I needed that reminder.
"I'm going to have a sleep. I'll catch you up on things later."
"You sure?" she questioned, and I just knew her face was pinched together in that worried frown that always made me smile. "You've been quiet lately, and Missy said you didn't go to Sunday lunch. Something happen?"
With a heavy sigh, I dragged my tired body out of the car, moving strategically to keep from twisting my ribs too much. "I'm just adjusting to this new sleep schedule," I explained, following Bishop toward the clubhouse, trying to hang back so he couldn't hear the entirety of my lies. "Between the night shifts and me still being a little nervous about being alone at night, I'm just not getting as much sleep as usual. But it's fine, Calli. It's a work in progress."

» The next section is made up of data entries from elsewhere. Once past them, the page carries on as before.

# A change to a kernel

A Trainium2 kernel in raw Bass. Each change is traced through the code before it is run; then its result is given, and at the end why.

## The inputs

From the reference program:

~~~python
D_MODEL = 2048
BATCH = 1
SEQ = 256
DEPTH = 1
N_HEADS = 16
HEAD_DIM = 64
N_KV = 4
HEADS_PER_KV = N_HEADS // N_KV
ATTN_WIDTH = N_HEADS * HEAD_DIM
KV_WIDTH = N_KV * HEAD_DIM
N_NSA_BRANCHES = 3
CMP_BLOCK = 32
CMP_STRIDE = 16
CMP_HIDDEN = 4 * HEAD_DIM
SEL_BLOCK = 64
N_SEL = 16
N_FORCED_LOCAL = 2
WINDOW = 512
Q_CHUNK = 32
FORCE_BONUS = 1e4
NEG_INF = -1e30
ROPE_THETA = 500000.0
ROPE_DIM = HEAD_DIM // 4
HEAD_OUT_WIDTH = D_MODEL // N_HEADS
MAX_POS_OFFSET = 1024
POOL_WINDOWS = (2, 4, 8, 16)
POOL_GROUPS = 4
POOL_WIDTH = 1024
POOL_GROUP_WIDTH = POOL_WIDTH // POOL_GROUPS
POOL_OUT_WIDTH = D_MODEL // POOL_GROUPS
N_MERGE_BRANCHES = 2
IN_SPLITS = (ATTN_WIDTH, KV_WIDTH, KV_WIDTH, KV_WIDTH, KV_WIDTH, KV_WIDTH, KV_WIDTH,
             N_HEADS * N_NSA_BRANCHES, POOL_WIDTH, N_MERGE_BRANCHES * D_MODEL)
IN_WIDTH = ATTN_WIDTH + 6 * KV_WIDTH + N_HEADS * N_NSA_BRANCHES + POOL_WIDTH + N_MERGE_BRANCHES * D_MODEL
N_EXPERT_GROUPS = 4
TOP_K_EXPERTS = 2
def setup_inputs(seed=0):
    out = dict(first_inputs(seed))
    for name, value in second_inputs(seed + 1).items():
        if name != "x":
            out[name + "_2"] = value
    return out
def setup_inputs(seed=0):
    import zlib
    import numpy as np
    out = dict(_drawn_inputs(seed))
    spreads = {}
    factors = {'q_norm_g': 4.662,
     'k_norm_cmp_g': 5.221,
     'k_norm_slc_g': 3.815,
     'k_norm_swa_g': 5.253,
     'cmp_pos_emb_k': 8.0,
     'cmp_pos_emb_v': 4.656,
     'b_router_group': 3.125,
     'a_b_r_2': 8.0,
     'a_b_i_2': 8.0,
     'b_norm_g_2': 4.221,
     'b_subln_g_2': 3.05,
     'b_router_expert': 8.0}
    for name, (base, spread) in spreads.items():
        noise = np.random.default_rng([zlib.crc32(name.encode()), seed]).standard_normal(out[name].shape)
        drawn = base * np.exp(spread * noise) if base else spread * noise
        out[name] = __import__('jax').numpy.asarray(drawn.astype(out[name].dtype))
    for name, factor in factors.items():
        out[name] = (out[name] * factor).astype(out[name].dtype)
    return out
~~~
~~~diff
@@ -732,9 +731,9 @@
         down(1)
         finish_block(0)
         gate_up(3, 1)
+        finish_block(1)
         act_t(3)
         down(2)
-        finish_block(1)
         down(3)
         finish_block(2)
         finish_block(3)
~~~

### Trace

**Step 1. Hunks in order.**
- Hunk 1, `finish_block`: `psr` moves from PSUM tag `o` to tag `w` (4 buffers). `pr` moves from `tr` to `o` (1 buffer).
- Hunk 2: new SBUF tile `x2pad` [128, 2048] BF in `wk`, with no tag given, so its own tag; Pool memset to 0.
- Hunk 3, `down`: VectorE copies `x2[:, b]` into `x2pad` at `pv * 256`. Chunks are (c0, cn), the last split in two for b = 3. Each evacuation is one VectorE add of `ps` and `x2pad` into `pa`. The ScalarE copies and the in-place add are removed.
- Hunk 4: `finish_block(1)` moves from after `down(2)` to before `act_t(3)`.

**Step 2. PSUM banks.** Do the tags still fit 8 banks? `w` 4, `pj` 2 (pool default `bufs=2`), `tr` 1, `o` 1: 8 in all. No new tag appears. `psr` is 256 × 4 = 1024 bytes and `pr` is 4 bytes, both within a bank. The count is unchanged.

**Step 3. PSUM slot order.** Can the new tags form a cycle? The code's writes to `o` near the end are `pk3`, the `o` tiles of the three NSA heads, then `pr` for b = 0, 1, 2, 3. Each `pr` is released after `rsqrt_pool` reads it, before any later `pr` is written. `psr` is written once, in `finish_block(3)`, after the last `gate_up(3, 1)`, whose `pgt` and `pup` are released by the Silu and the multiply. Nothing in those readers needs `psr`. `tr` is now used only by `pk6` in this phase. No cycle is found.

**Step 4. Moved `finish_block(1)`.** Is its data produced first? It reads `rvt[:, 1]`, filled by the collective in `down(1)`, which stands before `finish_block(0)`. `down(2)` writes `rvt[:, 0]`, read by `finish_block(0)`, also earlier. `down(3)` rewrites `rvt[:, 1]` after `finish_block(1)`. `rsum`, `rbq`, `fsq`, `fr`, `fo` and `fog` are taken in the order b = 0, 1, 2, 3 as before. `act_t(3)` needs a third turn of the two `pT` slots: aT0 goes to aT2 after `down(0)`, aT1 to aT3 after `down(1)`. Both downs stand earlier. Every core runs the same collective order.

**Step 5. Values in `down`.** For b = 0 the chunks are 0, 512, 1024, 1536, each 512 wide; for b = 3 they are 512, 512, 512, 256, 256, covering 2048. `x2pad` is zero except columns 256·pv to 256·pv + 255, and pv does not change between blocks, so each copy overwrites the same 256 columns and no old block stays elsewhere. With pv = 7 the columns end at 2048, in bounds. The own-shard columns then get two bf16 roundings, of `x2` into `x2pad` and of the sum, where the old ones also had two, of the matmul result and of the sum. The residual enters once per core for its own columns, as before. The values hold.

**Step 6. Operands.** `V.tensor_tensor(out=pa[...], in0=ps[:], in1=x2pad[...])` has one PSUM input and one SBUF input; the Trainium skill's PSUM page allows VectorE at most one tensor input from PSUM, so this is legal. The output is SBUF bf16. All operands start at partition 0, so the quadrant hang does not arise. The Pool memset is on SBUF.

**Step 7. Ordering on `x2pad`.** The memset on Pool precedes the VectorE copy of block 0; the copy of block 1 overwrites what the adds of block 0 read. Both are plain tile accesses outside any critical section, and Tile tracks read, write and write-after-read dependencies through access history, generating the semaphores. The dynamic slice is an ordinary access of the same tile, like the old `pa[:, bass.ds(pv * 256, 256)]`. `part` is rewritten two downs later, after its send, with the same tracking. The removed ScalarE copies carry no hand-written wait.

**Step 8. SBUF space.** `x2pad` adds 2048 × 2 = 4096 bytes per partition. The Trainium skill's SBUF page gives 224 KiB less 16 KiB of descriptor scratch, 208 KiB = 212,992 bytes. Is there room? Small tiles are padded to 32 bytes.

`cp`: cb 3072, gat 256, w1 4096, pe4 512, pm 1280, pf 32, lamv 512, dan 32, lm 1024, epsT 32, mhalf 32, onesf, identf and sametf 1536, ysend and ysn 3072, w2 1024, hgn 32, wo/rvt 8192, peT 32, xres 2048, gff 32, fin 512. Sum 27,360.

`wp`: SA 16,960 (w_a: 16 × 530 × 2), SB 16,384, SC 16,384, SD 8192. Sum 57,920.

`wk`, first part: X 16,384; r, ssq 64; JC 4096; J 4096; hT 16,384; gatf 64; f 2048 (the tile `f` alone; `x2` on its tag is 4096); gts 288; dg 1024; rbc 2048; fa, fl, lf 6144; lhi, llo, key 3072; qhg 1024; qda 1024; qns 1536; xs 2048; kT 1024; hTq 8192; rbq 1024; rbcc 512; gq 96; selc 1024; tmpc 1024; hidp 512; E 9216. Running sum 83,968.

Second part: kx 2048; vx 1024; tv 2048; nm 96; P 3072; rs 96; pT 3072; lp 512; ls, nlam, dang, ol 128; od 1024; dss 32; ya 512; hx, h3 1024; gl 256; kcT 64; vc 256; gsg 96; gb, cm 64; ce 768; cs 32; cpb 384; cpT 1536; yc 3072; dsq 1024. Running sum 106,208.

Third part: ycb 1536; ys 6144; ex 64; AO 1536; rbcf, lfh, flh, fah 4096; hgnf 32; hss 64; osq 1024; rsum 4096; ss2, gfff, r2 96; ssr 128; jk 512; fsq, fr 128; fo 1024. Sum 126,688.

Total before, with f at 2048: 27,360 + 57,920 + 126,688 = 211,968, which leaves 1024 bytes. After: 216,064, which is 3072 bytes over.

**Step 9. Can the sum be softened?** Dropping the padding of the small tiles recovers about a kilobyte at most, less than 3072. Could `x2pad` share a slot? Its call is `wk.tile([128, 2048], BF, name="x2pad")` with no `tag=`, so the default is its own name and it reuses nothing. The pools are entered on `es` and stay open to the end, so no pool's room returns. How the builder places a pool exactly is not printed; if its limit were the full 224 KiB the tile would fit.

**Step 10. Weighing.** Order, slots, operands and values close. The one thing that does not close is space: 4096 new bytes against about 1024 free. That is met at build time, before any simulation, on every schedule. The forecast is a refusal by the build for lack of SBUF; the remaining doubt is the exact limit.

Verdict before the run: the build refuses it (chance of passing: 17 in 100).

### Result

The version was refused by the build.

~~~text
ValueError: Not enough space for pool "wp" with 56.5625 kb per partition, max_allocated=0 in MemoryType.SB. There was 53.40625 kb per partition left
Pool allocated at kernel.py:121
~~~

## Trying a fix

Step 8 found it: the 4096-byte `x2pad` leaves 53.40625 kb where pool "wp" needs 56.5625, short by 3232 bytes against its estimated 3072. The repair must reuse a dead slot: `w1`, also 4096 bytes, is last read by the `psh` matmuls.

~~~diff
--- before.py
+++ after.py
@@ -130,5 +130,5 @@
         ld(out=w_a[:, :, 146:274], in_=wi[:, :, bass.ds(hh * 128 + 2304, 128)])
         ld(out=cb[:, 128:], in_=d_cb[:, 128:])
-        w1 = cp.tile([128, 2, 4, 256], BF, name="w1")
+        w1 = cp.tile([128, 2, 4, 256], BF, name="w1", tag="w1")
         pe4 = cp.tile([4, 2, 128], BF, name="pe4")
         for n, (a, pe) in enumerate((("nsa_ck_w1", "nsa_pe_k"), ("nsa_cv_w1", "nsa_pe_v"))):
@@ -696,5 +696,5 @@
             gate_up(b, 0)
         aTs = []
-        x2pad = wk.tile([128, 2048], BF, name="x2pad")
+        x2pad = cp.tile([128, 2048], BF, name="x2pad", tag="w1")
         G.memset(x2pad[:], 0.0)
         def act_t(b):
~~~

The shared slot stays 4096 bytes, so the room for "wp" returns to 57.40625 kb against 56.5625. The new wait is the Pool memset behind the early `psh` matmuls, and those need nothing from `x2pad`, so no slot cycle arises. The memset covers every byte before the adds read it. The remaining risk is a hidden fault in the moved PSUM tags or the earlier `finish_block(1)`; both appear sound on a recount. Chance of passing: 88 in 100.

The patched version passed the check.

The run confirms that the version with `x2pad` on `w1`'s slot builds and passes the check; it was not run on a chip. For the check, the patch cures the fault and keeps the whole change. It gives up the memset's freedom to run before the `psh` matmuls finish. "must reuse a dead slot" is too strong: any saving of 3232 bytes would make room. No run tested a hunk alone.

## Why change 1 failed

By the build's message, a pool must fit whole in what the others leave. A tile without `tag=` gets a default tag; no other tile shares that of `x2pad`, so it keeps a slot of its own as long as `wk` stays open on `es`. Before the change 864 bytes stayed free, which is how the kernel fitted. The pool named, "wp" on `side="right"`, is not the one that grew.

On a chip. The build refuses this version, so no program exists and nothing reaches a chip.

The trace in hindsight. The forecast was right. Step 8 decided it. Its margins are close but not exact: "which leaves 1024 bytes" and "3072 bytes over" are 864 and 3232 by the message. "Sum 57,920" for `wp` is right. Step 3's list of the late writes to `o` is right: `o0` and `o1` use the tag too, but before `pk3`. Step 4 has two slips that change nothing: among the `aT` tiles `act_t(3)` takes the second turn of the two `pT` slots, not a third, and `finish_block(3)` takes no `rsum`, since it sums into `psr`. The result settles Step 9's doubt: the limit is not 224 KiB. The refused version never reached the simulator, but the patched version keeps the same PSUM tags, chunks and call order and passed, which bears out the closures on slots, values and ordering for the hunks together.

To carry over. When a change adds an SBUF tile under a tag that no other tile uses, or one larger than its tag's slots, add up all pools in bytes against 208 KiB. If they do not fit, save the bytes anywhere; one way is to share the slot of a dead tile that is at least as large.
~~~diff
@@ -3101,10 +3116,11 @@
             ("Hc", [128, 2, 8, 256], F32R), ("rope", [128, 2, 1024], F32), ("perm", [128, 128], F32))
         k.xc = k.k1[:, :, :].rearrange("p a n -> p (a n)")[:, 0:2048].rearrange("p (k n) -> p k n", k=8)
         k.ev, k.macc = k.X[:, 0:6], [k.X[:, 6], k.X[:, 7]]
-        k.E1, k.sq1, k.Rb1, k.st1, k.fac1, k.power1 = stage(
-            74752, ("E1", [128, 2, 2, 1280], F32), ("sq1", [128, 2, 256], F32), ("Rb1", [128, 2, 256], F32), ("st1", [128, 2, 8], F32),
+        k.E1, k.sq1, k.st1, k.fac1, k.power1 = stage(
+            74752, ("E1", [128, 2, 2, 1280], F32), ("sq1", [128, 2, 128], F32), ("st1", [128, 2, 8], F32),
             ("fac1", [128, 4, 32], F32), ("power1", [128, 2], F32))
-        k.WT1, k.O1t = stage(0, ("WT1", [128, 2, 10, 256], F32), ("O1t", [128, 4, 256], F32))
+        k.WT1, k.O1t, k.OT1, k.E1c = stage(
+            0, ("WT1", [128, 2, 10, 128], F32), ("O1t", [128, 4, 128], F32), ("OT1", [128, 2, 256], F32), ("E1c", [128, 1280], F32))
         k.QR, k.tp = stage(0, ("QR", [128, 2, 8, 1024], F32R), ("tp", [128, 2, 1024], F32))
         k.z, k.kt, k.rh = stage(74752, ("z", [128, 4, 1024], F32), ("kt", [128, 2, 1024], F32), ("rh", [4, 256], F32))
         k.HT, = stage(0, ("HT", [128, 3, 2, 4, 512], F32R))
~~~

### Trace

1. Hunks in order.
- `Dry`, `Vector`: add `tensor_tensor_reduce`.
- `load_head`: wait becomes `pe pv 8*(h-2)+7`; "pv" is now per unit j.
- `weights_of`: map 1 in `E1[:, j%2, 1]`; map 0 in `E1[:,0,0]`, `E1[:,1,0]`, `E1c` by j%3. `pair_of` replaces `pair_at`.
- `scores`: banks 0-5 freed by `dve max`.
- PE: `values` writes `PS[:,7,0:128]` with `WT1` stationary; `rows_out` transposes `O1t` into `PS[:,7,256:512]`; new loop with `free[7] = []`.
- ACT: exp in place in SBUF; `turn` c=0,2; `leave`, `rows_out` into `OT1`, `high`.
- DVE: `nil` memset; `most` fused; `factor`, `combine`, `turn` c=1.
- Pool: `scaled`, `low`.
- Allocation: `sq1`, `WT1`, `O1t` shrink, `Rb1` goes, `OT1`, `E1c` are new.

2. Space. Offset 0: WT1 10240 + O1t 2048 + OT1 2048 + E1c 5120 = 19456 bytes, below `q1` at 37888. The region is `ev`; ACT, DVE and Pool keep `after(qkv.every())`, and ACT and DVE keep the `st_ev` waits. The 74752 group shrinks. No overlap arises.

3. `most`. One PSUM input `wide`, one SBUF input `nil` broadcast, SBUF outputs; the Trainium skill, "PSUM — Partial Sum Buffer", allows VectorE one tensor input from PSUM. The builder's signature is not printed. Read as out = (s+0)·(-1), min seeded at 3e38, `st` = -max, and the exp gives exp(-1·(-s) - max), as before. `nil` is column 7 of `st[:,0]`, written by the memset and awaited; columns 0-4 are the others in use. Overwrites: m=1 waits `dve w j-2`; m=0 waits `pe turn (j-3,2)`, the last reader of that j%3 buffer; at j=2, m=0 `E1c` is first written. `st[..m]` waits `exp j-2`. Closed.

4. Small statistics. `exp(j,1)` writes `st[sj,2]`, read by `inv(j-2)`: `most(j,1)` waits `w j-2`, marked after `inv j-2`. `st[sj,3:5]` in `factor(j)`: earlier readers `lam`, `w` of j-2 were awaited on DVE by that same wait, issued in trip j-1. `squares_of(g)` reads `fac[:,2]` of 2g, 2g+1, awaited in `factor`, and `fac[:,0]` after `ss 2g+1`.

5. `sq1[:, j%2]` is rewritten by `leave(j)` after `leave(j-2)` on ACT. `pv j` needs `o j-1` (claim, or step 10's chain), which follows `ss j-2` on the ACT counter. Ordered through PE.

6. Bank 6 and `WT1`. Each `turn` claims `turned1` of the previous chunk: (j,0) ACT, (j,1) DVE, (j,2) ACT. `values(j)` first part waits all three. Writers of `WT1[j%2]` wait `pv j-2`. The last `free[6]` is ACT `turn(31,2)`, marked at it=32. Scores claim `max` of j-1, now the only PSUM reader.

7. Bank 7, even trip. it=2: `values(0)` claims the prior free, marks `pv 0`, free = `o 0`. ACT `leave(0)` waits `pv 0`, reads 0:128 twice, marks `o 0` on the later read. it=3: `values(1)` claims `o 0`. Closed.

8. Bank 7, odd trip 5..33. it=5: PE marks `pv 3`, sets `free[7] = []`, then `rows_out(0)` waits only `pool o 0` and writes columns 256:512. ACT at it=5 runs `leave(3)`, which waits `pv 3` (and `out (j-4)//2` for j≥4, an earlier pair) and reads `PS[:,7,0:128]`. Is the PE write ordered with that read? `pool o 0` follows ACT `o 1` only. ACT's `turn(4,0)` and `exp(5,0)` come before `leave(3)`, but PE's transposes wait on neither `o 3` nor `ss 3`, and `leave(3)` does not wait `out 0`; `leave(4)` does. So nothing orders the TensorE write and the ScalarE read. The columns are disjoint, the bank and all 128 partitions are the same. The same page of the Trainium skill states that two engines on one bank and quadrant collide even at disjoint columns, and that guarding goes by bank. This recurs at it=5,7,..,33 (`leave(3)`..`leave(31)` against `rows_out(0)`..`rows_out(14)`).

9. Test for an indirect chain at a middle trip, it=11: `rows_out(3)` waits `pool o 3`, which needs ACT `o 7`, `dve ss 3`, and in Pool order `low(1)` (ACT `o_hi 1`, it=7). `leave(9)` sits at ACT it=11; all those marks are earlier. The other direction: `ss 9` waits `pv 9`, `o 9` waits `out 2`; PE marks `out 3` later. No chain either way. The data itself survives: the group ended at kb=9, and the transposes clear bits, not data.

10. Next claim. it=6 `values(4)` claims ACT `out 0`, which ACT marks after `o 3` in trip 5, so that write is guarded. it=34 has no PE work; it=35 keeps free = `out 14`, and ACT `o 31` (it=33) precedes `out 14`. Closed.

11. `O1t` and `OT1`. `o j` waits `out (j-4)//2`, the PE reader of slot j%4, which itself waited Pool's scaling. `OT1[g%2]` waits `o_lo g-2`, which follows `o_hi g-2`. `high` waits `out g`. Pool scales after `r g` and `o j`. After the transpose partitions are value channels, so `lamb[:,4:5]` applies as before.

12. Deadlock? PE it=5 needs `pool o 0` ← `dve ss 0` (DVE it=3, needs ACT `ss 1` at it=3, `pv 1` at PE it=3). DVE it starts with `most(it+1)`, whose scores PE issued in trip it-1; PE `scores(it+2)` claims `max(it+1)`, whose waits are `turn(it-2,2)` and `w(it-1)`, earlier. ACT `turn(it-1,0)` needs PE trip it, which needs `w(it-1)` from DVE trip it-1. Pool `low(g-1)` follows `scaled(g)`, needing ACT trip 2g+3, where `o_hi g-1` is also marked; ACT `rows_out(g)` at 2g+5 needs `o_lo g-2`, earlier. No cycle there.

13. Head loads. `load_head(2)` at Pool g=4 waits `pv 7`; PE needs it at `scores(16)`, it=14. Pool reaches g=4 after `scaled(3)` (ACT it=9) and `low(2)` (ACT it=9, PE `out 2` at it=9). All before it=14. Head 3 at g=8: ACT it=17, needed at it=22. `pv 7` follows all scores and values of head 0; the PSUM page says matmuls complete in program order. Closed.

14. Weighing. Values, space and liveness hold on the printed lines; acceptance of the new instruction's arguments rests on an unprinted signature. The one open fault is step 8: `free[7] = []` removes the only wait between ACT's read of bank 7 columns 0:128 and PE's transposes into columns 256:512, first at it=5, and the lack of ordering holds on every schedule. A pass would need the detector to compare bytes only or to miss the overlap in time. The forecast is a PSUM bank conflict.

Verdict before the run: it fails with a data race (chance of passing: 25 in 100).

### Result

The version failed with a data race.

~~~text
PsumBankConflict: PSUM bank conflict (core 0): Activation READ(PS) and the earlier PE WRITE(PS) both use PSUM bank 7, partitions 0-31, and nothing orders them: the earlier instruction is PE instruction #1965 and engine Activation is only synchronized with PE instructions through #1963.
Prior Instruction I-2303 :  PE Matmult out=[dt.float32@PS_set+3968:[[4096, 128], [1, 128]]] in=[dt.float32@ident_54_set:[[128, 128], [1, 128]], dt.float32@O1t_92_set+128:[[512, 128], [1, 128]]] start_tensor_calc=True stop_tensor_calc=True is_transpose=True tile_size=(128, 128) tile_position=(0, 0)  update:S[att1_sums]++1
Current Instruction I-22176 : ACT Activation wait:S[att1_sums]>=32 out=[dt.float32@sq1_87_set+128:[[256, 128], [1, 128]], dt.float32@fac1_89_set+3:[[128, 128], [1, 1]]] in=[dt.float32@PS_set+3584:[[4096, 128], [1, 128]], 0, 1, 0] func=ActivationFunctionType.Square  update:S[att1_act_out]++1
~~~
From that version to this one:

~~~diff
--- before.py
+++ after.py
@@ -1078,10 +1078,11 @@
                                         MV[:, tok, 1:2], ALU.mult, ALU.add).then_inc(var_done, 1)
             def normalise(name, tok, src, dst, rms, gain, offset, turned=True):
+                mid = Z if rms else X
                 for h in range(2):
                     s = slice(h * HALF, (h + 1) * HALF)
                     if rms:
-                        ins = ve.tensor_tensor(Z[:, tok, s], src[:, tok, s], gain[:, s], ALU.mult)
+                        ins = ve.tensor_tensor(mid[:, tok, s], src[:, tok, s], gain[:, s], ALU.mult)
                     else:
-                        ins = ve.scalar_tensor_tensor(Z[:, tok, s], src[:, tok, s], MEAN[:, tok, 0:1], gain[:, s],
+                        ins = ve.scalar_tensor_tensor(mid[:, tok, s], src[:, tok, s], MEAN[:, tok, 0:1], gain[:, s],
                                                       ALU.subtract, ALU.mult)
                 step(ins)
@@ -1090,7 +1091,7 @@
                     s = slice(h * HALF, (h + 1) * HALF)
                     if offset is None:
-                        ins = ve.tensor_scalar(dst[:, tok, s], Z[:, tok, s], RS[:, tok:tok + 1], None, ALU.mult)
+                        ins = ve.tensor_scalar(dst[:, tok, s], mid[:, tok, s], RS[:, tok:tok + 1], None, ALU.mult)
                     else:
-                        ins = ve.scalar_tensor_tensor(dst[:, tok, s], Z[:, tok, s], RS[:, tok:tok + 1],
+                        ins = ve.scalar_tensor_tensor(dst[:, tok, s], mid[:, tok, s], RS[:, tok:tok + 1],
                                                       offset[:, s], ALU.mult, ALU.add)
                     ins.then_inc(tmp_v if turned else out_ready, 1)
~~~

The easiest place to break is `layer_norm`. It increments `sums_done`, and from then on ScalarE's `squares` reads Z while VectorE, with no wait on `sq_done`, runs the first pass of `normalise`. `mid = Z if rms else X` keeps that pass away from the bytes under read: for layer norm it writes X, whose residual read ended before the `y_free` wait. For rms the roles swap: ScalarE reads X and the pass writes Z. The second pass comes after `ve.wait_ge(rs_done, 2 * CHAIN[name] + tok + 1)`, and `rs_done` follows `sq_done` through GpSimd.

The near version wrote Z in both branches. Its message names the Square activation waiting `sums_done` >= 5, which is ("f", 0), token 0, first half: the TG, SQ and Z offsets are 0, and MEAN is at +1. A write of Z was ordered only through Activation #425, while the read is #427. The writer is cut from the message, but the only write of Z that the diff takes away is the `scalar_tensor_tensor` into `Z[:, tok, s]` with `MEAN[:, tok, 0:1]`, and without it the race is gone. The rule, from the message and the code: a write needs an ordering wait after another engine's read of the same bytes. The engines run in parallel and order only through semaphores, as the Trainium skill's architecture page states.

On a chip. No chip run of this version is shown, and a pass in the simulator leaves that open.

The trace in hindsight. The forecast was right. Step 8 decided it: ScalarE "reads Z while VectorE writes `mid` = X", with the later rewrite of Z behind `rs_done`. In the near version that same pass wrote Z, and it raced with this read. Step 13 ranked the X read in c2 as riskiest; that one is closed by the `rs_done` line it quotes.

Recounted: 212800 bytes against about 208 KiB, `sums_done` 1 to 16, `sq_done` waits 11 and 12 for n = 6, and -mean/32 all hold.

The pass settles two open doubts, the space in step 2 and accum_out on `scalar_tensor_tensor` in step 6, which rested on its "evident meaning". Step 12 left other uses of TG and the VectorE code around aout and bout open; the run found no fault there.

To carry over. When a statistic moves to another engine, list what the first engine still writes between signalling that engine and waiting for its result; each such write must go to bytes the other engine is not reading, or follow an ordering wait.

While I wasn't straight-out lying, I also wasn't completely telling the truth. I hadn't been sleeping well, and the night shifts were kind of killing me, but that wasn't why I was missing Sunday lunch and avoiding spending time around the club.
He was the reason.
Fear of my growing feelings was the reason.
I couldn't tell Calli that, but I needed to give her something because if I just tried to play off like everything was sunshine and rainbows, she'd instantly know that I was lying. She'd been my best friend for like six years, and we'd been living together for ninety percent of that time.
"You know you're always welcome at the clubhouse, even if it's just so you can catch up on sleep for a few hours," she reminded me for like the tenth time. "Missy and Hawk are always there, and Dad would have you in a heartbeat."
I brushed past the man himself as he held the clubhouse door for me, rolling my eyes at how wrong she was.
"I know, Cal," I told her breathlessly, continuing to drag my aching body down the clubhouse's back hall to Bishop's office. "I'm just walking inside. I'll give you a call later, okay?"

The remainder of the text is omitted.